IN recent years, Zimbabwe has been grappling with a growing drug abuse problem, particularly with the rise of synthetic drugs.
Synthetic drugs, also known as designer drugs or legal highs, are chemically engineered substances that mimic the effects of illegal drugs such as cocaine, heroin, or marijuana.
These drugs are often produced in clandestine laboratories and have made their way onto the streets of Zimbabwe, posing a significant threat to public health and safety.
One of the most prevalent synthetic drugs in Zimbabwe is known as “guka, domo and mutoriro,” which are locally produced substances that are highly addictive and dangerous.
These drugs are usually sold as a white powder or in pill form, and the effects can range from increased energy and euphoria to hallucinations and paranoia.
Their accessibility and affordability have contributed to its popularity among young people, who often fall victim to its addictive nature.
“Wese anoriputa anogara achiteerwa as in kungocheuka cheuka achiita seakurasika njere and doing things that are not normal,” said a parent.
One Mugwisi from Majubheki in Mbare said that youths abuse these drugs to forget and overcome their worries.

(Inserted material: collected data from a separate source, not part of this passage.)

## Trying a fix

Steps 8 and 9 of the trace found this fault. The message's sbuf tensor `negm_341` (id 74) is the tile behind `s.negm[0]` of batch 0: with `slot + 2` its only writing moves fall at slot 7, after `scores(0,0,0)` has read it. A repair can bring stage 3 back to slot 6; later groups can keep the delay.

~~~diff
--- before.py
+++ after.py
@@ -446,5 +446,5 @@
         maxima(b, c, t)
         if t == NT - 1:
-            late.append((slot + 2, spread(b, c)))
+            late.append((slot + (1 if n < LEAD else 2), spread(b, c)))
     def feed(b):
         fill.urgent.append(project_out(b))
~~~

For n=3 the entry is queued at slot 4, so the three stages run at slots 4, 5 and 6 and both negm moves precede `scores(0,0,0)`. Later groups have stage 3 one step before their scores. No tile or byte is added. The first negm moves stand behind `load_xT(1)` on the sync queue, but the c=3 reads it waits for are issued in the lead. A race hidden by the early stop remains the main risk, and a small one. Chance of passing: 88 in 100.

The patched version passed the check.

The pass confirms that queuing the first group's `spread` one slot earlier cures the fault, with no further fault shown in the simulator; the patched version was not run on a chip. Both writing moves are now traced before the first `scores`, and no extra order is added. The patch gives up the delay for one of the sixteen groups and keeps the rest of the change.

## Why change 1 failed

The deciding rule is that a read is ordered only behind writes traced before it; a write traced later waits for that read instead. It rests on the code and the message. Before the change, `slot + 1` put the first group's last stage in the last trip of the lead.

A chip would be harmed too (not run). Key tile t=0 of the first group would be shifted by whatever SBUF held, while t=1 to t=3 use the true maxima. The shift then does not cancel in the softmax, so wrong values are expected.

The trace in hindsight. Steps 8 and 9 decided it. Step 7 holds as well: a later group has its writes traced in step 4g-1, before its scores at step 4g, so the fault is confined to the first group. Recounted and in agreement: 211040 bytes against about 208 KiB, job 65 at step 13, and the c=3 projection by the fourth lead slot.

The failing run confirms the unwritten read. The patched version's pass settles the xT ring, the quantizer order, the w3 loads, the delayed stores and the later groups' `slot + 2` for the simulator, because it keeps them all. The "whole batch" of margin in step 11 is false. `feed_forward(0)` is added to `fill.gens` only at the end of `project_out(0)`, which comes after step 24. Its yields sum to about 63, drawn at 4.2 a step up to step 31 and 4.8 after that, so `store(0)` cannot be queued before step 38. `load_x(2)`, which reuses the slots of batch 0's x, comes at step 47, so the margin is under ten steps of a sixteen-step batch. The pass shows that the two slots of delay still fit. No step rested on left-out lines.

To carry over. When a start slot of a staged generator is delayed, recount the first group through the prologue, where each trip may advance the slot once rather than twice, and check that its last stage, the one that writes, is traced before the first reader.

“So the ghetto youths who take drugs say they do so to forget their worries and troubles.
“To them it’s helpful yet killing them at the same time. There is more trouble to individuals and to the community.
“They will be doing whatever they like and stealing from their neigbhours as well as being involved in robberies.
“These drugs are more addictive and they would want to continue taking more.
“Some say they get commission for inviting other users yet they will be destroying someone’s life,” he said.
Another parent said:
“Our children are losing it all, you find most of them are no longer respectful of their parents.
“Their characters are rogue and we wonder now kuti vana vakutorasa hunhu nekuda kwemadrugs iwaya.
“There should be a way to quickly deal with this problem.”
The consequences of crystal meth, guka and dombo abuse have been devastating for individuals and communities.
“Users experience severe physical and mental health problems, including heart palpitations, respiratory issues, anxiety and depression.
“The drug also fuels criminal activities as addicts’ resort to theft, prostitution and other illegal means to sustain their habits.
“Moreover, the strain on the healthcare system, to address the rising number of drug-related emergencies and overdoses, is overwhelming,” said another parent.
A drug user Musombe said:
“Dombo gives me strength when I am doing my daily work.
“Dombo neGuka zvibaba panhau dzekusimbisa maworks, inini manje ndikatora izvi ndoswera ndichishanda handimboneti” he said.
“At first I was ashamed to be a tout because I am educated but this gives me power and strength.
“When I take this drug ndotowana ushingi, ndichitanga kupinda muchihwindi ndainyara nekuti mashamwari aindiseka nekuti nditore munhu akadzidza muchindiona kudai.”